■ **What you are asked to do**:
Scan the lines below for the string "kernel". Reply with how many match, and no other words.

■ **Material for this task**:
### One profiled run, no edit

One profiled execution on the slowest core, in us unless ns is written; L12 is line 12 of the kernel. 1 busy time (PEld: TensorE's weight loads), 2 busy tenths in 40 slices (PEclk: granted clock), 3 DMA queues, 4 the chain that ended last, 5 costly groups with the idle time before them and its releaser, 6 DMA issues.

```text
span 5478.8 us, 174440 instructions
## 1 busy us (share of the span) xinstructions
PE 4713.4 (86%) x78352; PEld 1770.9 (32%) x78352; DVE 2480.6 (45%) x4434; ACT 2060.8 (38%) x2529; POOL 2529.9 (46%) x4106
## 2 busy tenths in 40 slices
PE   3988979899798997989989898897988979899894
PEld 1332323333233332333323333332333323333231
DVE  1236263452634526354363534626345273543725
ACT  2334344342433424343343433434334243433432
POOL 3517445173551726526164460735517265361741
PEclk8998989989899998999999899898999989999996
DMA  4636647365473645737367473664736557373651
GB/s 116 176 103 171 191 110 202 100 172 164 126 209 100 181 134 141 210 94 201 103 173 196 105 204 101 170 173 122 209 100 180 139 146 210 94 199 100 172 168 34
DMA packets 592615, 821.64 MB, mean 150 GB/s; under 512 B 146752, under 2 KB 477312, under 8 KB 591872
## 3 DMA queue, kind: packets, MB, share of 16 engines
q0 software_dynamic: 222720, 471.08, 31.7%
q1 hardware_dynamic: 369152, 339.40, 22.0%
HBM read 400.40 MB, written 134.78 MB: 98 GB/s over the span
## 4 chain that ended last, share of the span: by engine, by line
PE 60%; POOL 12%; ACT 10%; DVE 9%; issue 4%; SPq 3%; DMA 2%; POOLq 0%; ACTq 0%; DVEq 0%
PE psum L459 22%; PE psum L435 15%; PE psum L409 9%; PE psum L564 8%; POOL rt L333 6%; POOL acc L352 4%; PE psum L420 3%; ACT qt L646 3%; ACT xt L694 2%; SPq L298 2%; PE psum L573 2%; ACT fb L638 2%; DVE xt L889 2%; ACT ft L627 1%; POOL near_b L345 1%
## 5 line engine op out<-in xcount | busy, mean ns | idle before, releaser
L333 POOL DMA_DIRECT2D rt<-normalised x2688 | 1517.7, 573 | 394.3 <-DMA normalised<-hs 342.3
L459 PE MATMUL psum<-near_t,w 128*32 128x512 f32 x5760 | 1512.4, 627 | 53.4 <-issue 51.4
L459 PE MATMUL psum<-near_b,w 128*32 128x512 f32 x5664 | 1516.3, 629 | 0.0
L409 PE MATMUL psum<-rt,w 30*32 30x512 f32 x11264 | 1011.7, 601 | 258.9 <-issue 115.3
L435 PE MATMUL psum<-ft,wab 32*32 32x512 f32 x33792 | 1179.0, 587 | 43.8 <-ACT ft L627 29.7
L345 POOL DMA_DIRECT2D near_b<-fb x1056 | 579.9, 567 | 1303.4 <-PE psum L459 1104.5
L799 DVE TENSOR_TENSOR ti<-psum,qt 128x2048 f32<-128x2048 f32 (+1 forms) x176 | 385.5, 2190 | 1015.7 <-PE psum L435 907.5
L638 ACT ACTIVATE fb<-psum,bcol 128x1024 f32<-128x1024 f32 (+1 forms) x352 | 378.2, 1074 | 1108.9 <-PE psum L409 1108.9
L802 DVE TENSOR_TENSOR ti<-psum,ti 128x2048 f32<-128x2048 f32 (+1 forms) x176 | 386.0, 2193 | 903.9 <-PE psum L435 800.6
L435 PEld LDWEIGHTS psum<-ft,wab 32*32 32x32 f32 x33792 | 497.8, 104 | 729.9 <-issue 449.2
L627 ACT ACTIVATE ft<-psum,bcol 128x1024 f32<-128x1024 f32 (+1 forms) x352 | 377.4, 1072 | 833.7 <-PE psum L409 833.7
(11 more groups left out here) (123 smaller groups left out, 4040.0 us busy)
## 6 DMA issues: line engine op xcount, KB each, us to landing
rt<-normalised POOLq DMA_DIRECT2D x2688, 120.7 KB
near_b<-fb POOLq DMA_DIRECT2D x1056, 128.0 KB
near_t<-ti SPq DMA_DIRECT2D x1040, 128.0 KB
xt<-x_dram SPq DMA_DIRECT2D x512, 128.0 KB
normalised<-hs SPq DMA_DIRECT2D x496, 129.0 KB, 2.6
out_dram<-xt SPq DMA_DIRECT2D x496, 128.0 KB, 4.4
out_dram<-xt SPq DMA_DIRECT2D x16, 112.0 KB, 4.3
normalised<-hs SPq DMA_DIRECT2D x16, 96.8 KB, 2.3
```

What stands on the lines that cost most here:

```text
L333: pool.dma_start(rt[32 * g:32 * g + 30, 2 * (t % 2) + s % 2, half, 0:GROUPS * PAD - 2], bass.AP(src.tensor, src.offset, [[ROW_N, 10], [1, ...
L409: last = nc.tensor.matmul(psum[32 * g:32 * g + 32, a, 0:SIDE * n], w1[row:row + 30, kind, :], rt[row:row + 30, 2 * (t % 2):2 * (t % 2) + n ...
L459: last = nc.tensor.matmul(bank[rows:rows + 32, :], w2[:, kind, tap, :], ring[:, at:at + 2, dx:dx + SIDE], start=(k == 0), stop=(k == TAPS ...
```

...

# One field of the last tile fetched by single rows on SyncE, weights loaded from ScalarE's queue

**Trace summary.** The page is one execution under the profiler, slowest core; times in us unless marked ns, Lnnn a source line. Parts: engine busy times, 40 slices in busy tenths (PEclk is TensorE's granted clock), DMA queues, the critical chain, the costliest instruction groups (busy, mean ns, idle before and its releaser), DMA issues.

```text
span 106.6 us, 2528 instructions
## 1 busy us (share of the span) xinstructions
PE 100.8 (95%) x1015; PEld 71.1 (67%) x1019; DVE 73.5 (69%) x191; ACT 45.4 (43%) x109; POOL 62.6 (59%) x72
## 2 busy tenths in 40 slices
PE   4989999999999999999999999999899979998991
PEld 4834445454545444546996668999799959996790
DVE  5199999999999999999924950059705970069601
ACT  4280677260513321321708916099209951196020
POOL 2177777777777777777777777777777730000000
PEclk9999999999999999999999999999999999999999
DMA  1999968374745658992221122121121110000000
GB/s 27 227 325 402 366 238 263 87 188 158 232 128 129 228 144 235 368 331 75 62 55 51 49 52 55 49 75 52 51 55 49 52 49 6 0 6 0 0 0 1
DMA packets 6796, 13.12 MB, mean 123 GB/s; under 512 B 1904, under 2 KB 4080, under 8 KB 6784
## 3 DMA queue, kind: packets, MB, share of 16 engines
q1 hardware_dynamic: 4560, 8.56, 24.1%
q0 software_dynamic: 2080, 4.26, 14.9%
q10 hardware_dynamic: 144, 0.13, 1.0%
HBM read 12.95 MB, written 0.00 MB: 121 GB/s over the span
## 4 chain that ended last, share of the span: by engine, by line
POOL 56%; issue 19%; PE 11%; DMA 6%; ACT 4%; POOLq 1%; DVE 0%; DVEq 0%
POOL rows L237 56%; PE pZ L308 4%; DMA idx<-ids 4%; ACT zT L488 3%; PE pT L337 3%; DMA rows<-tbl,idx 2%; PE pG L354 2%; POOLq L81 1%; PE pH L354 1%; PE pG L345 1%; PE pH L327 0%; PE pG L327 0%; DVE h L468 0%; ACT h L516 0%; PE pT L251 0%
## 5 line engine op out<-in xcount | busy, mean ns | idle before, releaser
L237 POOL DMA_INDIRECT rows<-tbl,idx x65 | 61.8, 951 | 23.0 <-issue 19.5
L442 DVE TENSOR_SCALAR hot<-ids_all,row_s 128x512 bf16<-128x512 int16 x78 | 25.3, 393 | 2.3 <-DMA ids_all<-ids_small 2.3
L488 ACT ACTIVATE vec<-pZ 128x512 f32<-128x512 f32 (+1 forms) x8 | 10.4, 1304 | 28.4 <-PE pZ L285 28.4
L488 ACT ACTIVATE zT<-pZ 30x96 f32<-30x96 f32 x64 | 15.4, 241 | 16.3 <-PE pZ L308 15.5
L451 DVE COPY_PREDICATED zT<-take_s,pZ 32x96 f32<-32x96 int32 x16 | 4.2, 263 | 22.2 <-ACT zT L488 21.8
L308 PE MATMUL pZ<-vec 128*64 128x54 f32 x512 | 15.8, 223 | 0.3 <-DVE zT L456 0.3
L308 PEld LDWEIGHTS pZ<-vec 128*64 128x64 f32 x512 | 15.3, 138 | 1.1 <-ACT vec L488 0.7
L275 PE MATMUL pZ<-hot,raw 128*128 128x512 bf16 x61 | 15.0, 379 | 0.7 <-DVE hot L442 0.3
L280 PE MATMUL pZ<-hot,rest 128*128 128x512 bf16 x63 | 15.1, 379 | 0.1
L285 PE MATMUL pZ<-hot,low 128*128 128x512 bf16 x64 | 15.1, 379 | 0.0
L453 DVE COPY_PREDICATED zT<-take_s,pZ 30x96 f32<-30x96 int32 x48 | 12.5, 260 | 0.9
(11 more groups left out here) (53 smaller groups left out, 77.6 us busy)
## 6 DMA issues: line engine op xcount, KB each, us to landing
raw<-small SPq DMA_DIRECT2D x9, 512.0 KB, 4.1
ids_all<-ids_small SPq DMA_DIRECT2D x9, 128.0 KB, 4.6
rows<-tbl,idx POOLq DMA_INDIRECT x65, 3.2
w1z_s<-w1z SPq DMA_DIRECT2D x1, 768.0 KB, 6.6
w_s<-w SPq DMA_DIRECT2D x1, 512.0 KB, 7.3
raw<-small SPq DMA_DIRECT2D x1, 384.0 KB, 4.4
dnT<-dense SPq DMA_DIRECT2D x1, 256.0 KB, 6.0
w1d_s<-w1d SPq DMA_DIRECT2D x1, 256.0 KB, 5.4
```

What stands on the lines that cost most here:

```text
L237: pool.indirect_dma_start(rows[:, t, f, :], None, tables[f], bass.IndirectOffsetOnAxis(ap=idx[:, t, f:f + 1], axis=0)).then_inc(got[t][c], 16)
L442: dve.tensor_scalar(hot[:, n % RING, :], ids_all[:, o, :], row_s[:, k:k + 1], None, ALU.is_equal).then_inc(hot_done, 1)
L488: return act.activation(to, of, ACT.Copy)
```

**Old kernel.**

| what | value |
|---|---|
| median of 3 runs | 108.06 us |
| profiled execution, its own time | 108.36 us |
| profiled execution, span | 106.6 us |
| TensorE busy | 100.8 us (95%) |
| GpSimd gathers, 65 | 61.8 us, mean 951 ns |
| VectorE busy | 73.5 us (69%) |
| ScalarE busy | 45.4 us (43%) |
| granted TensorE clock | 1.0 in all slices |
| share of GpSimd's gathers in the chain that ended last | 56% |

==

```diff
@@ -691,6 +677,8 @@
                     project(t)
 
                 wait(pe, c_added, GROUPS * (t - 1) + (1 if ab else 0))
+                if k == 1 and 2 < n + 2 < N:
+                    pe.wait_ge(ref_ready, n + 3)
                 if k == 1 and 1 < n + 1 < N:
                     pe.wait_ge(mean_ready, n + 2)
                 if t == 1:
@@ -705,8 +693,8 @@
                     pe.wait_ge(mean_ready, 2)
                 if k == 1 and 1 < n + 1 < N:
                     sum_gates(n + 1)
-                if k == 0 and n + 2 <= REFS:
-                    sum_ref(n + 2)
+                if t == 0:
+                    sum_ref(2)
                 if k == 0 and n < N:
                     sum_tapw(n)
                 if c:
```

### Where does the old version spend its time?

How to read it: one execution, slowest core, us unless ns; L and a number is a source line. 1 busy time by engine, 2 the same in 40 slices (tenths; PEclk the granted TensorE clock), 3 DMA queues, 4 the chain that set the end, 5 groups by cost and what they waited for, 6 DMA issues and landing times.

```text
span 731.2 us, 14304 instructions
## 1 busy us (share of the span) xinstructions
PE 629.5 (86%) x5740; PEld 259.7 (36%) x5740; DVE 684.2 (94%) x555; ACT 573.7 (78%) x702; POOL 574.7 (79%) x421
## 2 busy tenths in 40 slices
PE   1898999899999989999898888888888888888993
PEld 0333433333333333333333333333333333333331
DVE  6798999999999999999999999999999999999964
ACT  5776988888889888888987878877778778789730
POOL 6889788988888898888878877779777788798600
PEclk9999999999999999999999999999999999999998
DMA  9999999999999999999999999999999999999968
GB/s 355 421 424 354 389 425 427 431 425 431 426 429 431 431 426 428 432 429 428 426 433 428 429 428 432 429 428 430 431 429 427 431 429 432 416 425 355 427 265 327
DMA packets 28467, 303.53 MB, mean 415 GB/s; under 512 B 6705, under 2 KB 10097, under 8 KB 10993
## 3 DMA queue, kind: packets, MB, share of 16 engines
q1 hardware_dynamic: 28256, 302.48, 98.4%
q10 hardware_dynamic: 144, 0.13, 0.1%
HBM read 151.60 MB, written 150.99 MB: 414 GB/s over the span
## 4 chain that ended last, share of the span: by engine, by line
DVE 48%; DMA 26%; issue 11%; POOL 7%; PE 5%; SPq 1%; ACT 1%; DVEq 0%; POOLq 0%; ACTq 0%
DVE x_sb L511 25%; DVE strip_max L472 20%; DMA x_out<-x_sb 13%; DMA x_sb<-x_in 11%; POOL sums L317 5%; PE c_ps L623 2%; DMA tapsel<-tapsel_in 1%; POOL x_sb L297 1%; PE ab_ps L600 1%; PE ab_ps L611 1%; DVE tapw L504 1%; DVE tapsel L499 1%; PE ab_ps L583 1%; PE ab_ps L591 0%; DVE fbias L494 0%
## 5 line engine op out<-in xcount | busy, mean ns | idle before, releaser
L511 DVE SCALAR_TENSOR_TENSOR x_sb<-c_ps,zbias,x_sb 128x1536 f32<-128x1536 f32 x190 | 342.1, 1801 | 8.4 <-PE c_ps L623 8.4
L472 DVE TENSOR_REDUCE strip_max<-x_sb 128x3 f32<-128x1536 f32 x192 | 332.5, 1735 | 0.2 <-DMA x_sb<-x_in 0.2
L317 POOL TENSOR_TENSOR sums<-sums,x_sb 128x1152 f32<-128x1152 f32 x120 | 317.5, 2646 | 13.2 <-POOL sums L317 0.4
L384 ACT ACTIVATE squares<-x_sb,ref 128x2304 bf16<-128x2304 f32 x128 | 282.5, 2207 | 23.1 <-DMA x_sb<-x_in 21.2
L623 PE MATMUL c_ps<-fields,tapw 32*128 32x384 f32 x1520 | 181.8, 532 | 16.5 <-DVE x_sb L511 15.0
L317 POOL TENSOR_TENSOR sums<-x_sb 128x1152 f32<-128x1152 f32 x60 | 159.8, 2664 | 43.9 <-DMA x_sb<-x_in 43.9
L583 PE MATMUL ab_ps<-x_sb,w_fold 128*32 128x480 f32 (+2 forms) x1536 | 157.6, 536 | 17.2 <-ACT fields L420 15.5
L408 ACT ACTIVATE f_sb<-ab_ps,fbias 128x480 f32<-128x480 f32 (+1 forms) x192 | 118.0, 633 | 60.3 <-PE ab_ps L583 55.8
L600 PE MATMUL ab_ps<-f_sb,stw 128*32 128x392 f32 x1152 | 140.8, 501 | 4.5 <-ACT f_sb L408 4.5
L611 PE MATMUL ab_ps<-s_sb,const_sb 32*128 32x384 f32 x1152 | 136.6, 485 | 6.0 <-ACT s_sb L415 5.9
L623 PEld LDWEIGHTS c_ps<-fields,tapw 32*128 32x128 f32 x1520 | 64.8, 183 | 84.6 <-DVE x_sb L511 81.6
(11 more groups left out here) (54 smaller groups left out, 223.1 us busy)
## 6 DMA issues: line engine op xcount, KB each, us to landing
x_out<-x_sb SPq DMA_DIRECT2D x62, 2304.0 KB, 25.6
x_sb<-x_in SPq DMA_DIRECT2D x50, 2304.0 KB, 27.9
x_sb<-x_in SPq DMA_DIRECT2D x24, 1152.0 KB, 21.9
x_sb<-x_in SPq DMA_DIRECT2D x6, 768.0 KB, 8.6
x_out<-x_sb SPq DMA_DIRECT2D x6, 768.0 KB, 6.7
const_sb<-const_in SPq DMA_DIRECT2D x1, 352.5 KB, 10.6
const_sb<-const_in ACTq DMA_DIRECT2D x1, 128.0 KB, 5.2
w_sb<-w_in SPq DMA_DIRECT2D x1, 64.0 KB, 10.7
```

■ **Task output**:
2